4. Abkehr von der chasse gardèe

Mit der Abkehr von der chasse gardèe wird die Abkehr von einer Wählendenschaft auf Klassen- und Konfessionsbasis hin zu einer Wahlpropaganda beschrieben, die die ganze Bevölkerung umfasst (Kirchheimer 1965: 32). Erreichen kann eine Partei dies hauptsächlich, in dem sie „[f]ür die Wahlkämpfe […] ein verhältnismäßig geschlossenes, wenn auch vages, außen- und wehrpolitisches Programm [aufstellt]“ und vertritt (Kirchheimer 1965: 37). „Ein solches Programm kann mit Handlungsvorschlägen verbunden werden, die mehr oder weniger konkret sind“ (Kirchheimer 1965: 38). Weniger konkrete Vorschläge haben den Vorteil, dass sie keine spezifischen Versprechungen enthalten und die Partei von diesem Punkt aus konkrete Aktionen für eine größtmögliche Zahl von Interessengruppen ausarbeiten kann (Kirchheimer 1965: 38). Die Volkspartei verfolgt also das Ziel, die Sicherstellung einer allgemeinen Übereinstimmung ihrer politischen Ziele zu erreichen, um die Neuausrichtung verschiedener Bevölkerungsgruppen zu vermeiden und so den eigenen Wahlerfolg zu schmälern (Kirchheimer 1965: 38). So kann die Partei dann auch Stimmanteile erreichen, die denen einer Volkspartei entsprechen.

5. Streben nach Verbindungen zu den verschiedenen Interessenverbänden

Das Streben nach Verbindungen zu Interessenverbänden könnte finanzielle Aspekte haben, wobei direkt angemerkt wird, dass im deutschen politischen System Parteien Gelder aus öffentlichen Mitteln erhalten und einen relativ leichten Zugang zu den wichtigsten Kommunikationsmitteln haben (Kirchheimer 1965: 32). Dieser Aspekt ist also außenvorzulassen. Interessenverbände fungieren vielmehr als Mittler zwischen Partei und Wählenden, denn „[n]ur der Interessenverband […] kann ein Massenreservoir leicht zugänglicher Wähler bieten […] und steht in ständigem Kontakt zu seinen Anhängern […]“ (Kirchheimer 1965: 34). Dabei werden die Mitteilungen und Aussagen der Verbandsfunktionäre bereitwilliger aufgenommen, als die der Parteifunktionäre (Kirchheimer 1965: 34 f.). „Die Partei, die [also] die größtmögliche Zahl von Wählern gewinnen will, muß ihre Beziehungen zu Interessenverbänden so gestalten, daß sie keine potentiellen Wähler abweist, die mit anderen Interessen verbunden sind“ (Kirchheimer 1965: 35).
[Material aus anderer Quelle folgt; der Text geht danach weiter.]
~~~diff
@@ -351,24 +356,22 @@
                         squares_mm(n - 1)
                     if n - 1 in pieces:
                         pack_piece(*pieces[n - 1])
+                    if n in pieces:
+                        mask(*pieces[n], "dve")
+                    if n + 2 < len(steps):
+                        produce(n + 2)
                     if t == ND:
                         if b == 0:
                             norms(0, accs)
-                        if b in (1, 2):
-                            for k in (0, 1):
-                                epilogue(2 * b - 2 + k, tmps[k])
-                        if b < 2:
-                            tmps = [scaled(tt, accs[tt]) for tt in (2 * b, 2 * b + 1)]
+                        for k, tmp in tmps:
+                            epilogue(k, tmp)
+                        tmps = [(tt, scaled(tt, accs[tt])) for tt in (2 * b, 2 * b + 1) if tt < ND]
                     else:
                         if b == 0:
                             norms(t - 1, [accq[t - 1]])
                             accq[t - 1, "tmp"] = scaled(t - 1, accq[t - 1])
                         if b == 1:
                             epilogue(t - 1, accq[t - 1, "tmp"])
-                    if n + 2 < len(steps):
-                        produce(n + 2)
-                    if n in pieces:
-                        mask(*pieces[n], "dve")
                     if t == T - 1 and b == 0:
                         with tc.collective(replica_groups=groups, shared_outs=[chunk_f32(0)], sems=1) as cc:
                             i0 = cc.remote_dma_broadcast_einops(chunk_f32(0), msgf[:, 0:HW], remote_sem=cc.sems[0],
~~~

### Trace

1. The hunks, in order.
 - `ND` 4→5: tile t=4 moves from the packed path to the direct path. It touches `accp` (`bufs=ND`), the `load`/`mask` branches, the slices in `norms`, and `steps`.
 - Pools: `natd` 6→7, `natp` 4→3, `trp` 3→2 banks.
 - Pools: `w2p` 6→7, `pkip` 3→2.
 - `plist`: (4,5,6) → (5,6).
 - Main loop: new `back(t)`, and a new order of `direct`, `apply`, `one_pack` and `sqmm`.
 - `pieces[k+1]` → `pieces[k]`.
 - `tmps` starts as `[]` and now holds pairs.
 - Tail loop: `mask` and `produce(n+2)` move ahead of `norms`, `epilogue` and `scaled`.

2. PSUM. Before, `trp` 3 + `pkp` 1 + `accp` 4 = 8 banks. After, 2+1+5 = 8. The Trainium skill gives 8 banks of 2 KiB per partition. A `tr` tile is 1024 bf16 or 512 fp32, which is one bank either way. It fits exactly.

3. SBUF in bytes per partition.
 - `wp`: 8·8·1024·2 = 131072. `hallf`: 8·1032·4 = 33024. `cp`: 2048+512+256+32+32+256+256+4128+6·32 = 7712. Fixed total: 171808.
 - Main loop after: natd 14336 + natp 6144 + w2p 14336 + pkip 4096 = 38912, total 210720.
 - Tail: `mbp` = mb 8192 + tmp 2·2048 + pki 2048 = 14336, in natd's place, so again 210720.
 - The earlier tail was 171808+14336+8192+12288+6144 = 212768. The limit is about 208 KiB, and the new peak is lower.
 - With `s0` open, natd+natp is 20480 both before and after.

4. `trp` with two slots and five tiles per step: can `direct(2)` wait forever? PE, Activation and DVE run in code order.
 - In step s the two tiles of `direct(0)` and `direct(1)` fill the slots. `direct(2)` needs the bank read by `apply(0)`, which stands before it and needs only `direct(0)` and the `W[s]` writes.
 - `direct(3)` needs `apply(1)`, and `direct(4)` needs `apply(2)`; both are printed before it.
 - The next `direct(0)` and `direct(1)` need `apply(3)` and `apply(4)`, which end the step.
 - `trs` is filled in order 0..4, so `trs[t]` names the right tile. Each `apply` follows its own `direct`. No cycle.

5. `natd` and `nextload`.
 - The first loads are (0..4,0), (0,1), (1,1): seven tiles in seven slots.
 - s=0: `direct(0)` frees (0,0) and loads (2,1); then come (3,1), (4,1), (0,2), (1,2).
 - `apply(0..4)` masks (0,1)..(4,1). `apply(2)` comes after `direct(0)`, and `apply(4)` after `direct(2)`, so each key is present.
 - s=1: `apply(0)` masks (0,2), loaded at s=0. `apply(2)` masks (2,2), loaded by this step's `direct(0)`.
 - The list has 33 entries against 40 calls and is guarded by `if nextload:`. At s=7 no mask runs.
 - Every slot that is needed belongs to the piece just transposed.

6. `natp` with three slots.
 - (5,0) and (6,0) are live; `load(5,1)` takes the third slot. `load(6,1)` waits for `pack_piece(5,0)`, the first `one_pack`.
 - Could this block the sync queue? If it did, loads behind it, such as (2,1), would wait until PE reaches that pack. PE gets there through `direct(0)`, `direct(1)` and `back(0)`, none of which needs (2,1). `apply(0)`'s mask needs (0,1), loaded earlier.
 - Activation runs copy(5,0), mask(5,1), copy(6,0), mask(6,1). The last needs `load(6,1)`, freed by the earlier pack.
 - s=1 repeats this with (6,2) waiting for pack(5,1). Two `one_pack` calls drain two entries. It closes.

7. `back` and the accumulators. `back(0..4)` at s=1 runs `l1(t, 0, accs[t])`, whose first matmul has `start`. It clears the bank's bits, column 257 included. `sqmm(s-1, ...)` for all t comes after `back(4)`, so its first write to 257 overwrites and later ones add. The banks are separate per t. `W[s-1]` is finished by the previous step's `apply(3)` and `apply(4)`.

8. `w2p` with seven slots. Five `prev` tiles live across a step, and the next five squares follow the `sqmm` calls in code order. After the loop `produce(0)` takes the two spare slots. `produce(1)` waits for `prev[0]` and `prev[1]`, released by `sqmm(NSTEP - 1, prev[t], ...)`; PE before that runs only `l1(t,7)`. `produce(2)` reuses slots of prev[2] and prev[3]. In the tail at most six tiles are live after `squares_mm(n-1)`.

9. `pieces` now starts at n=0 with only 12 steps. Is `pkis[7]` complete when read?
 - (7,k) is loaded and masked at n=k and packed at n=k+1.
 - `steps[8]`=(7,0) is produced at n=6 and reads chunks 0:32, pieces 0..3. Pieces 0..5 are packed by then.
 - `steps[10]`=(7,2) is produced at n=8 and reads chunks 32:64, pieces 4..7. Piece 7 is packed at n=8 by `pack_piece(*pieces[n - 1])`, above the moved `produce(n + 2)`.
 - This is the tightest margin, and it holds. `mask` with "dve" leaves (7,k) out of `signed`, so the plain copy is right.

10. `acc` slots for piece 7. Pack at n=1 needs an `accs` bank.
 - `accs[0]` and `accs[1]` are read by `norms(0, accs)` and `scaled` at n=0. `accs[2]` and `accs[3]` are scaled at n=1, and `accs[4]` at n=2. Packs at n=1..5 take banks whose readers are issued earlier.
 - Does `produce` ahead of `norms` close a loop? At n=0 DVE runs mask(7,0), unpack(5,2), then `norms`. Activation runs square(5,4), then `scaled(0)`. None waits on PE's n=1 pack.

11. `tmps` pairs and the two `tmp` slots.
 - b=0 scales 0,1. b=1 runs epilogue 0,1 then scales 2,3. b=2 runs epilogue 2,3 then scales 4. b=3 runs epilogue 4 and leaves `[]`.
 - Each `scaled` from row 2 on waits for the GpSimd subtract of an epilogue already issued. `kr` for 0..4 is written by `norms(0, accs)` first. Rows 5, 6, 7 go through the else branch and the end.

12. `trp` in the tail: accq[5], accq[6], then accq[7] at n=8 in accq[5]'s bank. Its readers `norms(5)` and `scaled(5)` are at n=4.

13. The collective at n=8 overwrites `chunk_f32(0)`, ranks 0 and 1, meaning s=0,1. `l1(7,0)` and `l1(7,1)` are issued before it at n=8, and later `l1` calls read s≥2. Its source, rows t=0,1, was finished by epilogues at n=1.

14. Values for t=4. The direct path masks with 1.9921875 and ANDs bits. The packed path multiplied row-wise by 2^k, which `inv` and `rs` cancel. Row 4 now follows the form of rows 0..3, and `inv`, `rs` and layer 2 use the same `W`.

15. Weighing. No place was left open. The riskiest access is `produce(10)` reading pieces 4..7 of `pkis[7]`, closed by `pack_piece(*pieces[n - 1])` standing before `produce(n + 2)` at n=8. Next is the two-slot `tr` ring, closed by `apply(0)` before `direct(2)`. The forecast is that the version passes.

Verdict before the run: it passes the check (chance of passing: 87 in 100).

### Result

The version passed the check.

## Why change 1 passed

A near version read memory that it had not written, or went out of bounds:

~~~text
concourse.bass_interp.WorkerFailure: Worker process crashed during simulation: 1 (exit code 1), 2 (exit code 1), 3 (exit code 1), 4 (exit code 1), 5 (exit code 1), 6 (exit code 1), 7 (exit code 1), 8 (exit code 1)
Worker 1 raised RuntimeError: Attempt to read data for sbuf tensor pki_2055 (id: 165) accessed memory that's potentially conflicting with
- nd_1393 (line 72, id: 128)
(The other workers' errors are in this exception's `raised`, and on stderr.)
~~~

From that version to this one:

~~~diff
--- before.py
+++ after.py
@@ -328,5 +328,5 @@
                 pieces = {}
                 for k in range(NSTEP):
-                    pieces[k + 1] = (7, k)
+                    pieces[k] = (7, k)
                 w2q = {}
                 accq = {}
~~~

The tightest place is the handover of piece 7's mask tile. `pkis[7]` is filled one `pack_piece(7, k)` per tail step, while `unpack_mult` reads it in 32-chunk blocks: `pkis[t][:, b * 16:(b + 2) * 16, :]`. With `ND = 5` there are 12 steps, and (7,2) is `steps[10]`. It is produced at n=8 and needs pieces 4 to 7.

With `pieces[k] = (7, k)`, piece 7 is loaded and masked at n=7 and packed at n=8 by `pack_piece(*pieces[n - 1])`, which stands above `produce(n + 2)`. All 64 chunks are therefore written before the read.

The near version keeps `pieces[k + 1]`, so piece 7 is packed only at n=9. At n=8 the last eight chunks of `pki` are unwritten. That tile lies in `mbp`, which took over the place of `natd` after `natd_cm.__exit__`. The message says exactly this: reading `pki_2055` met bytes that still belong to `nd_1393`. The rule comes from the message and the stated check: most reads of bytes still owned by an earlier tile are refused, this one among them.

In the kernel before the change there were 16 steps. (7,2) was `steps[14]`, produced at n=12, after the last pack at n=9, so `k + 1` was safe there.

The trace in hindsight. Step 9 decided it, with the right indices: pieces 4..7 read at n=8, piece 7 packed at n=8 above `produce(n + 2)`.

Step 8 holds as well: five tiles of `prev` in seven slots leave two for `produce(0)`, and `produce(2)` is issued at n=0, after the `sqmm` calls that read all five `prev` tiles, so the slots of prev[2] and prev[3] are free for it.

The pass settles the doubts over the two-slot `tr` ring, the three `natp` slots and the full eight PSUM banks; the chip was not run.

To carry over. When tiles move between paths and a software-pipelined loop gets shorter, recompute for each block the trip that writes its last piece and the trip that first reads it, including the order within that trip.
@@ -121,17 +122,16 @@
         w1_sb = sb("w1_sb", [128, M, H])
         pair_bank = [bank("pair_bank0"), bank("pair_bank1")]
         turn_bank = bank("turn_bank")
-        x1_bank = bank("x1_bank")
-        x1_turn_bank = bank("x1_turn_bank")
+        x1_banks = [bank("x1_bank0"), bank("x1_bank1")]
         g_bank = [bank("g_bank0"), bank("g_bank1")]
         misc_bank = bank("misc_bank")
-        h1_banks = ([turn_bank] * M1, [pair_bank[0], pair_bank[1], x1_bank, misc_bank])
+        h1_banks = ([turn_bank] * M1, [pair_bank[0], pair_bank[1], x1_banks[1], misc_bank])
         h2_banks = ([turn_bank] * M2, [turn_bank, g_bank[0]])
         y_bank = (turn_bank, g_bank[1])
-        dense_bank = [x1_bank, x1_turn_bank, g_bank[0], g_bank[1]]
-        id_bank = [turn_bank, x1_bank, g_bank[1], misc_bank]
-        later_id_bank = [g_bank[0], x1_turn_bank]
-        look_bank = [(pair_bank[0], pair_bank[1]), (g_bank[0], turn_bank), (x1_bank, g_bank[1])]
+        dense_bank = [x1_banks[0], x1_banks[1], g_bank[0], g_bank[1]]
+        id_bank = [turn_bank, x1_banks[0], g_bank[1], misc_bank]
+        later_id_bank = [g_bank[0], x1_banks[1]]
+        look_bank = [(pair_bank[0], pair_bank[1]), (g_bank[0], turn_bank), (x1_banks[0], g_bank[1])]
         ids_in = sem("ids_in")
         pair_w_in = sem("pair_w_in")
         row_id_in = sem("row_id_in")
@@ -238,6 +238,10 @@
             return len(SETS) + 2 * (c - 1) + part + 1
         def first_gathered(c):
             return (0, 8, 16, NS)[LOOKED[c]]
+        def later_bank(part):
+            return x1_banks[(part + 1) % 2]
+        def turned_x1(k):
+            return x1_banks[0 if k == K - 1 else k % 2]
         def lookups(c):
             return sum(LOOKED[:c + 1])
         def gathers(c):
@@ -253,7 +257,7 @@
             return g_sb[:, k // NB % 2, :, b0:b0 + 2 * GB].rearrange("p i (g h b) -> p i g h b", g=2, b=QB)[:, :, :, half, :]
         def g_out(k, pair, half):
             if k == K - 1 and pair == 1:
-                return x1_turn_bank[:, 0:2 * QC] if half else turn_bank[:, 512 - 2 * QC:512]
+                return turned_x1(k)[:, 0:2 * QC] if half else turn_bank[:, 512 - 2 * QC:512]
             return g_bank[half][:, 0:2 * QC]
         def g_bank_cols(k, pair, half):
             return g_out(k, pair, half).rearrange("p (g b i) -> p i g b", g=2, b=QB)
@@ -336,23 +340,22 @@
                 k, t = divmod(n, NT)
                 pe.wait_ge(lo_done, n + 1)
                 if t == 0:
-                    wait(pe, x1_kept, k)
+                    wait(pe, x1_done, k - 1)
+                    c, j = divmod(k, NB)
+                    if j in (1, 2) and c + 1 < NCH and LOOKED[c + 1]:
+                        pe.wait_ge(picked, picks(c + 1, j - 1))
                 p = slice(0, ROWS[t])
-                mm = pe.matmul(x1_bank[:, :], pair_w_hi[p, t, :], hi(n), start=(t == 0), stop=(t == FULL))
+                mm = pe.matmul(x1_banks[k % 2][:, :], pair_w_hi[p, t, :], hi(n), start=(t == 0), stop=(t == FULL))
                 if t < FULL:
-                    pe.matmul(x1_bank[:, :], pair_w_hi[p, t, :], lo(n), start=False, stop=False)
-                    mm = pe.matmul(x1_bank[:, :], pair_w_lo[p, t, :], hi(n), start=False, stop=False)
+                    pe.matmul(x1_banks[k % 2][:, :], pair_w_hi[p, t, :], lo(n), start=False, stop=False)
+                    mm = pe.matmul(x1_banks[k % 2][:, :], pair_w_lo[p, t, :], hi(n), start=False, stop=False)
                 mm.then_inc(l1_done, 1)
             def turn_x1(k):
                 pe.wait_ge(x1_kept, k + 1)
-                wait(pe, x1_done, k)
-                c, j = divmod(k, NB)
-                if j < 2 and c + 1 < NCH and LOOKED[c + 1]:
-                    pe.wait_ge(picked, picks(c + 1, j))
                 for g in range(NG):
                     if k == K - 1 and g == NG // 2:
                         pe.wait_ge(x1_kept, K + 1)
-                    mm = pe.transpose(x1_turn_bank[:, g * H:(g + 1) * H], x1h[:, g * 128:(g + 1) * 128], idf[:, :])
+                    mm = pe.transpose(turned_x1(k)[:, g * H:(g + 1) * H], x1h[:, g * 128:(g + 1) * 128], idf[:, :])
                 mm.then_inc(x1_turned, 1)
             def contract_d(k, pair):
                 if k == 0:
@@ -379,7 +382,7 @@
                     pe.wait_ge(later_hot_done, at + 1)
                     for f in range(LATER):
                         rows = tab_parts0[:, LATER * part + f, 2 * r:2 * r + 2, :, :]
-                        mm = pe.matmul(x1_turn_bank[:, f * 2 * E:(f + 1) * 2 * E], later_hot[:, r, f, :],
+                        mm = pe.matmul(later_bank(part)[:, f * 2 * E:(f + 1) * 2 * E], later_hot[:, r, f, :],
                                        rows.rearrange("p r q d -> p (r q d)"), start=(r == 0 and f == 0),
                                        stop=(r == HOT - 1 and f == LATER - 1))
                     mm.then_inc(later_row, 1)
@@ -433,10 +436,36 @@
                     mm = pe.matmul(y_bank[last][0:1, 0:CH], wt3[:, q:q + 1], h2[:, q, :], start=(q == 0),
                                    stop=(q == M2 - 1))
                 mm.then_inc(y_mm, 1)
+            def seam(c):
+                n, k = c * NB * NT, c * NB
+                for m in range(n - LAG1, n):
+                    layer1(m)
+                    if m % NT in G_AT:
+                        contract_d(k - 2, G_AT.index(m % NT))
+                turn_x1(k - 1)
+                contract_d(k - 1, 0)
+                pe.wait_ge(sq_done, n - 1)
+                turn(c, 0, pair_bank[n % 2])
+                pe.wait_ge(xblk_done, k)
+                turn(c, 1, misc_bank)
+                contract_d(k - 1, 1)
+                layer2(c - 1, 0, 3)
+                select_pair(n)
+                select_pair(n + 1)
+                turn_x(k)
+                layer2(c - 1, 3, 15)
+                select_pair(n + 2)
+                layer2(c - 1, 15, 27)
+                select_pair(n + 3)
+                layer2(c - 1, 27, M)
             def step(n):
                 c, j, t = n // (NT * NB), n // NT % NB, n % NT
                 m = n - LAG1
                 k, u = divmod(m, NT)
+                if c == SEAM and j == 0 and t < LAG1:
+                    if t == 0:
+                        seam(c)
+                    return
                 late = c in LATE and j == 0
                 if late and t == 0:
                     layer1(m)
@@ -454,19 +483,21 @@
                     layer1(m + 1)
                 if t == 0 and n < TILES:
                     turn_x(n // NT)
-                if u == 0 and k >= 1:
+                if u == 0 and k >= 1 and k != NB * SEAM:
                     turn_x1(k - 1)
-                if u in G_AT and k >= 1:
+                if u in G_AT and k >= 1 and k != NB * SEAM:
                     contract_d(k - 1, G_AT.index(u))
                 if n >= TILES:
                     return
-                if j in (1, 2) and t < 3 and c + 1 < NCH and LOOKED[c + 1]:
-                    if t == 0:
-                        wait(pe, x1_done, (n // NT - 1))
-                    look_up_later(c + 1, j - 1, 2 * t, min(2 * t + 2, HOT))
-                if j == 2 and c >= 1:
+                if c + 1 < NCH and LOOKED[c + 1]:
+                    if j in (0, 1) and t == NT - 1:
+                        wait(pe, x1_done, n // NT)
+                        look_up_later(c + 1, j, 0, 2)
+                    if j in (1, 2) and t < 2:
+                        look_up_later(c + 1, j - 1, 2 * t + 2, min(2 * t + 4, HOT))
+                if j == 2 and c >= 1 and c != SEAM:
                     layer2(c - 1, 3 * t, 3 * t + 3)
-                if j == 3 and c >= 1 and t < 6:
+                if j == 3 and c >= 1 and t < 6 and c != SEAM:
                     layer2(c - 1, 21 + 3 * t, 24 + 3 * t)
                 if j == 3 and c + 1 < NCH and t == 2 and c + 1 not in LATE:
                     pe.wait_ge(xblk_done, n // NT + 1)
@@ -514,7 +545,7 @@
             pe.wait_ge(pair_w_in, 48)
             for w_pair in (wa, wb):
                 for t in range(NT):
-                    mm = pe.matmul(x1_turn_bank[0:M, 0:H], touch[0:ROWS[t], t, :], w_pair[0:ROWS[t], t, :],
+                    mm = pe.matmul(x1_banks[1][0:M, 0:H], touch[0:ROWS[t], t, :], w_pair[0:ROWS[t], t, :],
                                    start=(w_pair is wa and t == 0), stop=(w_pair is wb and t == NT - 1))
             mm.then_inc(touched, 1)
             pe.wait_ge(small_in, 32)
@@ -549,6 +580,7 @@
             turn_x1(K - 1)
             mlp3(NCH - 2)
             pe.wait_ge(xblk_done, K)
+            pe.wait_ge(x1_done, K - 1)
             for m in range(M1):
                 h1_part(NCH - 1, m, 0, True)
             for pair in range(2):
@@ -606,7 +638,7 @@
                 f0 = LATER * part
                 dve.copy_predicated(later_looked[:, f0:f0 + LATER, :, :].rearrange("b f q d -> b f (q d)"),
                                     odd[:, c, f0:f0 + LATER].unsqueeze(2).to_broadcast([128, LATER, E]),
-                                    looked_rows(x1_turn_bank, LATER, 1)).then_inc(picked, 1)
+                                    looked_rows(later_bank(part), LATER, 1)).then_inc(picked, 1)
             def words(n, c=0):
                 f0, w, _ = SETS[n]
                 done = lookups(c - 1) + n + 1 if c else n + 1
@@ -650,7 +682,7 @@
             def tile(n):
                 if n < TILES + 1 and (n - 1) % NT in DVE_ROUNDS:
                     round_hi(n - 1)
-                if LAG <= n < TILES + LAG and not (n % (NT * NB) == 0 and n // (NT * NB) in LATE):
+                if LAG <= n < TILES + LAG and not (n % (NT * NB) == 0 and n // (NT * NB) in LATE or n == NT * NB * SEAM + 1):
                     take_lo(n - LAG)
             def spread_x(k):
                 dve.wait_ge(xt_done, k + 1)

Nachdem die grundlegende Typologie der Volksparteien mit ihren Indikatoren nach Kirchheimer dargestellt wurde, soll auf Blindstellen und Kritik am Konzept eingegangen werden. Da die Typologie und die darin enthaltenen Erkenntnisse durch diachrone Betrachtungsweise bis in die Mitte der 1960er Jahre gewonnen wurden, kann mit heutigem Blick auf den weiteren Verlauf und die Entwicklung der Parteien und Parteiensysteme festgestellt werden, mit welchen Punkten Kirchheimer Recht behalten hat und welche wiederum diskussionswürdig sind. Peter Lösche hat einen kritischen Beitrag zur Diskussion beigetragen, der folgend dargestellt werden soll.

3.2. Typologie nach Peter Lösche – lose verkoppelte Anarchie

Charakteristisch für die Typologie nach Kirchheimer ist die Blindstelle bezüglich der Binnenorganisation der Partei. Er schreibt den Volksparteien vornehmlich zentrale Funktionen der Herrschaftsorganisation zu, thematisiert aber nur beiläufig und unvollständig die innere Organisation der Volkspartei. Er spricht lediglich von einer „mehr differenzierten Organisation“ (Mintzel 1984: 104). Die Parteimitglieder als Parteibasis, die in seinem Konzept keine wichtige Rolle mehr spielen, da eine Entwertung der Rolle des einzelnen Parteimitglieds eingetreten ist, sowie die mittlere Organisationsebene der Parteifunktionäre und Delegierten wird nicht weiter thematisiert (Mintzel 1984: 104).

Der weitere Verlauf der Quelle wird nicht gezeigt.